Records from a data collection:

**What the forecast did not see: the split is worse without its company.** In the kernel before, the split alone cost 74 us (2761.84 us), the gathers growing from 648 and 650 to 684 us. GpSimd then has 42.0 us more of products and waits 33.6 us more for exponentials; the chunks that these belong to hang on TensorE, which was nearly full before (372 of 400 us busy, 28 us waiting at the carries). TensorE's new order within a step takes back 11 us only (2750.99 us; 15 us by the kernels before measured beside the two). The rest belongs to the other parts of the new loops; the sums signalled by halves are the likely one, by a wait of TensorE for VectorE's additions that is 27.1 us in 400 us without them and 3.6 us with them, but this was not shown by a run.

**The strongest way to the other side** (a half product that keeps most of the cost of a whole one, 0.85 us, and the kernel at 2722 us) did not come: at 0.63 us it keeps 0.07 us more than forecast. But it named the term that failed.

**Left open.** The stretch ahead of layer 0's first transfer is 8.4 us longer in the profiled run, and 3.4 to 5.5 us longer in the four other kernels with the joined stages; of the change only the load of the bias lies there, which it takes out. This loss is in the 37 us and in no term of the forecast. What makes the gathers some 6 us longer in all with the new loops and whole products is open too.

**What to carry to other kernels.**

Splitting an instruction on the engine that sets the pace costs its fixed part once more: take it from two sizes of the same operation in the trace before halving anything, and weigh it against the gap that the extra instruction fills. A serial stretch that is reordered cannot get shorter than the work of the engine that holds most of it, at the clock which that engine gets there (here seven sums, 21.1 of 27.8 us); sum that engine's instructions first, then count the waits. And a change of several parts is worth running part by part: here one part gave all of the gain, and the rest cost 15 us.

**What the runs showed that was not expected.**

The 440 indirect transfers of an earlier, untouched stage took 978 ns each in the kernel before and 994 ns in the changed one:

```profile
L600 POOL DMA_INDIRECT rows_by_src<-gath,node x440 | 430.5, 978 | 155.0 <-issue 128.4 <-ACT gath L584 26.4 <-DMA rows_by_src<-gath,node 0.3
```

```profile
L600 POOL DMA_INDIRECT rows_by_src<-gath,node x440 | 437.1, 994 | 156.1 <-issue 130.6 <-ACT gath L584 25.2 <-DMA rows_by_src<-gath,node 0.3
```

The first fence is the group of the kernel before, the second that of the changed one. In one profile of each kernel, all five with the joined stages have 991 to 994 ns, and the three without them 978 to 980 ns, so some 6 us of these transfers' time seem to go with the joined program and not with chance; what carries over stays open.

_WHAT THE TASK REQUIRES_
Please transcribe every entry above exactly as it appears.

_COMPLETED TASK_
**What the forecast did not see: the split is worse without its company.** In the kernel before, the split alone cost 74 us (2761.84 us), the gathers growing from 648 and 650 to 684 us. GpSimd then has 42.0 us more of products and waits 33.6 us more for exponentials; the chunks that these belong to hang on TensorE, which was nearly full before (372 of 400 us busy, 28 us waiting at the carries). TensorE's new order within a step takes back 11 us only (2750.99 us; 15 us by the kernels before measured beside the two). The rest belongs to the other parts of the new loops; the sums signalled by halves are the likely one, by a wait of TensorE for VectorE's additions that is 27.1 us in 400 us without them and 3.6 us with them, but this was not shown by a run.

**The strongest way to the other side** (a half product that keeps most of the cost of a whole one, 0.85 us, and the kernel at 2722 us) did not come: at 0.63 us it keeps 0.07 us more than forecast. But it named the term that failed.

**Left open.** The stretch ahead of layer 0's first transfer is 8.4 us longer in the profiled run, and 3.4 to 5.5 us longer in the four other kernels with the joined stages; of the change only the load of the bias lies there, which it takes out. This loss is in the 37 us and in no term of the forecast. What makes the gathers some 6 us longer in all with the new loops and whole products is open too.

**What to carry to other kernels.**

Splitting an instruction on the engine that sets the pace costs its fixed part once more: take it from two sizes of the same operation in the trace before halving anything, and weigh it against the gap that the extra instruction fills. A serial stretch that is reordered cannot get shorter than the work of the engine that holds most of it, at the clock which that engine gets there (here seven sums, 21.1 of 27.8 us); sum that engine's instructions first, then count the waits. And a change of several parts is worth running part by part: here one part gave all of the gain, and the rest cost 15 us.

**What the runs showed that was not expected.**

The 440 indirect transfers of an earlier, untouched stage took 978 ns each in the kernel before and 994 ns in the changed one:

```profile
L600 POOL DMA_INDIRECT rows_by_src<-gath,node x440 | 430.5, 978 | 155.0 <-issue 128.4 <-ACT gath L584 26.4 <-DMA rows_by_src<-gath,node 0.3
```

```profile
L600 POOL DMA_INDIRECT rows_by_src<-gath,node x440 | 437.1, 994 | 156.1 <-issue 130.6 <-ACT gath L584 25.2 <-DMA rows_by_src<-gath,node 0.3
```

The first fence is the group of the kernel before, the second that of the changed one. In one profile of each kernel, all five with the joined stages have 991 to 994 ns, and the three without them 978 to 980 ns, so some 6 us of these transfers' time seem to go with the joined program and not with chance; what carries over stays open.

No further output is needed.